The fix was to make the prompt explicit: enumerate the allowed predicates, specify the output structure, validate each candidate independently. The deployed trace now shows the full lifecycle on session close, so the write path isn't a claim, it's visible.

The lesson isn't "we had a bug." It's that a test double let the most important mechanism in the product stay green and hollow. Testing against a stand-in for the model tests your code against your own assumptions about the model. The only thing that catches the gap between those assumptions and reality is running the real thing and watching what it does.

Two more that mattered.

Tenant isolation: facts are scoped to one customer and must never cross that boundary; we found a path where the read boundary held but the write path didn't enforce the same invariant, and fixed it by enforcing customer scope on every path that touches the store, verified against the write path directly rather than assuming a safe read implied a safe write. A memory leak is worse than an ordinary data leak, because the agent doesn't just reveal a wrong fact, it may act on it.

Recall honesty: the interface signals recall by lighting up the facts the agent used, and we found a path where that signal could come from presentation state rather than the actually-cited facts. A memory system that fakes the appearance of recall is worse than one that doesn't recall, because it trains the user to trust evidence that isn't evidence. We tied the signal to the real cited-facts payload: if the data doesn't back the claim, the interface doesn't make it.


What Production Would Actually Require

What we built proves the mechanism. A real enterprise deployment would still have to solve four things we deliberately scoped out.

Production would require four upgrades:

  1. Stronger forgetting. Facts here have provenance, validity, and supersession — enough to show memory can stay current. Production needs conflict resolution when two sources disagree with no clear recency winner, confidence decay for facts that were true once and quietly stopped being, and a human-auditable trail for why a fact was forgotten, because in support a wrongly-forgotten fact is a customer-facing failure someone has to explain.

  2. Async promotion. We distill inline on session close, which is right for a demo and wrong for scale. Production distills asynchronously, batches across concurrent sessions, retries safely, and routes untrusted distillation output to a reviewable dead-letter path instead of dropping it.

  3. Structural isolation. It's not enough to remember to check customer scope on every path. A boundary maintained by discipline is a boundary that eventually leaks. Production multi-tenancy should make cross-customer recall structurally impossible at the storage and query layer.

  4. Operational telemetry. We measure the thing that proves the thesis. A real support org also needs recall precision and latency in the live path, distillation quality sampling, fact-drift detection, and alerts when a customer's memory no longer matches what they'd recognize as true. The measurement we have proves the claim. It's not enough to operate the system.

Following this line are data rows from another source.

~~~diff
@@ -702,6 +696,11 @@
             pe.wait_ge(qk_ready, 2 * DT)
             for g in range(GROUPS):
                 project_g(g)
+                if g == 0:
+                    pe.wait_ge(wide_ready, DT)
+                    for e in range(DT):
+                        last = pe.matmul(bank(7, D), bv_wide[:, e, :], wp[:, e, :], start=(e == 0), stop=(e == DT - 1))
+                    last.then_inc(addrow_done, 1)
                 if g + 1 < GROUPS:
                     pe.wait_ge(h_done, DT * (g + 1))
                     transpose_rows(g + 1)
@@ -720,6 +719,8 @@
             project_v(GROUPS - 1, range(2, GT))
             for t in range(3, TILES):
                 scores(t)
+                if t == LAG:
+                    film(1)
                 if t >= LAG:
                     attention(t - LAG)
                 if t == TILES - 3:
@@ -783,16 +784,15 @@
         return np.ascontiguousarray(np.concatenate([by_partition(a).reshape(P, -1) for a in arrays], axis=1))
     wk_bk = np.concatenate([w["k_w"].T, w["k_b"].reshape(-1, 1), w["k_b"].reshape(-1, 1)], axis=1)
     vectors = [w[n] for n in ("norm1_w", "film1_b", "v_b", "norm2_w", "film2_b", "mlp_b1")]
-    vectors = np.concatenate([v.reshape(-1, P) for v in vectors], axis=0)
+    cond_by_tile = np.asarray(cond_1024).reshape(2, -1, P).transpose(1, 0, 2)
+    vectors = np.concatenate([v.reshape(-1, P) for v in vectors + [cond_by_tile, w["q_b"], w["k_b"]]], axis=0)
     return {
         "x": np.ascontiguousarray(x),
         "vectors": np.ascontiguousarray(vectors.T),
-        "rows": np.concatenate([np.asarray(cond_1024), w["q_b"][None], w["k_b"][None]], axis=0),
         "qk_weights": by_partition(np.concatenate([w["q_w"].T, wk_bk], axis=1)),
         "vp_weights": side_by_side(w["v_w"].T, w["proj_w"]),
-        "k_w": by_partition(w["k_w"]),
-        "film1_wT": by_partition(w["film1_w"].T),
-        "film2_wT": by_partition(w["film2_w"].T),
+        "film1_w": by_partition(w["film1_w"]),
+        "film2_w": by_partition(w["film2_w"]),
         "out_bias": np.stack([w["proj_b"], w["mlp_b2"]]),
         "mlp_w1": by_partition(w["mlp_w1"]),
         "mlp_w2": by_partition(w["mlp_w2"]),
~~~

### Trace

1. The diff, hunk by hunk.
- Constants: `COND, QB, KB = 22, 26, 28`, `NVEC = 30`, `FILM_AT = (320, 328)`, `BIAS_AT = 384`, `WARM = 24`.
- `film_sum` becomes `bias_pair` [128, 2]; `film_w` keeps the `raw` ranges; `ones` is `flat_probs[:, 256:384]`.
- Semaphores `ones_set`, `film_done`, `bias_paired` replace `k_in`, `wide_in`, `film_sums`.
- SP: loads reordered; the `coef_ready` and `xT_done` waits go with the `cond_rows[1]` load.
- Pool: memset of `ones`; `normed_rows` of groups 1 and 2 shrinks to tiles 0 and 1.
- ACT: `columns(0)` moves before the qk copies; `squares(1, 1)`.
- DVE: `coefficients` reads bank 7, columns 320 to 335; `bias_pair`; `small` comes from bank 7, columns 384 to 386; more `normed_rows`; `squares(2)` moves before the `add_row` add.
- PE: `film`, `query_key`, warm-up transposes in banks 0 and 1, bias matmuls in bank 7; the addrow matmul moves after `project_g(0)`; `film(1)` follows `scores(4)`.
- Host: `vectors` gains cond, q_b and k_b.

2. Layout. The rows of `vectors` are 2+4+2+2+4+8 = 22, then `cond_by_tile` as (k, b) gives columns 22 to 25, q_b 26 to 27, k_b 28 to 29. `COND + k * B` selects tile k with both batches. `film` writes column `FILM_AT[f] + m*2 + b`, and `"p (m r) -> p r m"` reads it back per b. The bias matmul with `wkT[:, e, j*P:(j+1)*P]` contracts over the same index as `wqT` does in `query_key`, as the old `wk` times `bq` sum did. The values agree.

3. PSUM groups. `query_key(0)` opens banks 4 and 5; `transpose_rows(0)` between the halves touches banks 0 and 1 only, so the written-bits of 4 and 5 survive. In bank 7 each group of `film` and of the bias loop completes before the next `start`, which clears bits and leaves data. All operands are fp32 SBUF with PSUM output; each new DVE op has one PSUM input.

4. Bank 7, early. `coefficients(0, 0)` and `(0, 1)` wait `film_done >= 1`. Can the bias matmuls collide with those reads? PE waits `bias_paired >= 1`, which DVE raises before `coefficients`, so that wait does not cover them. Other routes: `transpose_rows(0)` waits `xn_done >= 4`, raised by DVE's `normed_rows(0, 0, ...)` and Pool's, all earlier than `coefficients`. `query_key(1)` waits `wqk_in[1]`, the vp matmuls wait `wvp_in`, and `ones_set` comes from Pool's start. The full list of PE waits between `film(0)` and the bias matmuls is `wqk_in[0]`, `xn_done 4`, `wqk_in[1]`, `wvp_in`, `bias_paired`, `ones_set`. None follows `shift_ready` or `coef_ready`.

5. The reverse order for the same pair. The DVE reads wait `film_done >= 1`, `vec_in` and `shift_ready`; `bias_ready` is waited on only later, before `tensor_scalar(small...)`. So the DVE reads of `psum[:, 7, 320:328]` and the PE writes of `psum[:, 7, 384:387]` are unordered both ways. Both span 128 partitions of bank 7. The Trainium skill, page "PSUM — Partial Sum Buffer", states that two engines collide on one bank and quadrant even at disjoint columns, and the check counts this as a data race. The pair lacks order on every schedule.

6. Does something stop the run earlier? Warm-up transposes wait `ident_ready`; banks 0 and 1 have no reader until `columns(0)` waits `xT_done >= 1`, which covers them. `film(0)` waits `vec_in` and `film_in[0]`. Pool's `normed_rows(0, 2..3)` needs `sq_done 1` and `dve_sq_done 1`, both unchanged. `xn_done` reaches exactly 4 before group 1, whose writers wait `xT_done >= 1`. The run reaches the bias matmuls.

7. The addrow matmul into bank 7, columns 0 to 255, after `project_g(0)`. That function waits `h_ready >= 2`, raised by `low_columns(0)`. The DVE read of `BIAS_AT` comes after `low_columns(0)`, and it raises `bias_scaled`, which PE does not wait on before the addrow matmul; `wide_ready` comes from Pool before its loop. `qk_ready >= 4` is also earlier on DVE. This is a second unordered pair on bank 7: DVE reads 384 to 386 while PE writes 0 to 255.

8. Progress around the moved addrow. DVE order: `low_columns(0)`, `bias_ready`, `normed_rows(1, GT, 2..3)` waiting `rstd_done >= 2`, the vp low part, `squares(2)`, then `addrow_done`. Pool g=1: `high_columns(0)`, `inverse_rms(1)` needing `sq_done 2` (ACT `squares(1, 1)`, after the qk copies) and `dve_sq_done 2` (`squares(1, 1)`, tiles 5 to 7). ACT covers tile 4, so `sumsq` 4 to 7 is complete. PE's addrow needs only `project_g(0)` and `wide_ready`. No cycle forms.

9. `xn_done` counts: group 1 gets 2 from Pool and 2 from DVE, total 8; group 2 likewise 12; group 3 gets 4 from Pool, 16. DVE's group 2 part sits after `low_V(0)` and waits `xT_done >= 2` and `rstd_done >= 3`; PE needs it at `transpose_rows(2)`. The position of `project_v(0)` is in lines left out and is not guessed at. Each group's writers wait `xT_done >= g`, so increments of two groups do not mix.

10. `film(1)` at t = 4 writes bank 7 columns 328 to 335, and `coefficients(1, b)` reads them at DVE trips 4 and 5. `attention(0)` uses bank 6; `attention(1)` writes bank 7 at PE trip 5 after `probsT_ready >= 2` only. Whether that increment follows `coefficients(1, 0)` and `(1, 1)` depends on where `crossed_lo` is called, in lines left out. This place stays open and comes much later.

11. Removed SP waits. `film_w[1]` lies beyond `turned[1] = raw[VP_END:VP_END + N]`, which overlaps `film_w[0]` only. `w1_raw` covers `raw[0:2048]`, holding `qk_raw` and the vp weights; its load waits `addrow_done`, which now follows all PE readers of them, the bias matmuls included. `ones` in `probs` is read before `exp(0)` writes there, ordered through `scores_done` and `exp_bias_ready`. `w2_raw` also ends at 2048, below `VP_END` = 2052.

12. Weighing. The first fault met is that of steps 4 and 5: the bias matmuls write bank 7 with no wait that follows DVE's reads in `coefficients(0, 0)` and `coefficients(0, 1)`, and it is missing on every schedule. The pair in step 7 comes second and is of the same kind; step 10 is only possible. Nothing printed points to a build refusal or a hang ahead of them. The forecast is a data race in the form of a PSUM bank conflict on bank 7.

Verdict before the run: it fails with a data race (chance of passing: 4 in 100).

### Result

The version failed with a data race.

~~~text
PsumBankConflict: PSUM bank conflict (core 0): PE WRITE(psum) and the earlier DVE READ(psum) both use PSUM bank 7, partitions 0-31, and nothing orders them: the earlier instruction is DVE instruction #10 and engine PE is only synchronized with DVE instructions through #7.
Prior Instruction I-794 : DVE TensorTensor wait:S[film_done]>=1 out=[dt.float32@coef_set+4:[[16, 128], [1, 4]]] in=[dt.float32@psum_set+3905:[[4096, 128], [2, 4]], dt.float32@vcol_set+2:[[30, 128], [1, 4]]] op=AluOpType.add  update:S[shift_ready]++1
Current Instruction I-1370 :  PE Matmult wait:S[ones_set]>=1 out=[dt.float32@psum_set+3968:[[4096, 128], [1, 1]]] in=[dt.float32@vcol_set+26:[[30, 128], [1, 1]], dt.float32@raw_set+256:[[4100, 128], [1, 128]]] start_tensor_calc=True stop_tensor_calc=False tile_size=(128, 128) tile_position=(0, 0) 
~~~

None of this is a disclaimer. It's the real-world shape of the problem, and naming it is the difference between a demo that claims to be production-ready and a system that knows what production would still cost.


Why This Matters Beyond Support

Never Ask Twice is a support demo, but the underlying pattern is broader: scoped facts, provenance, expiry, supersession, and visible recall for AI systems that act across time. That is the memory layer Marcelle Labs is exploring through Vreko — not agents that remember everything, but systems that remember responsibly.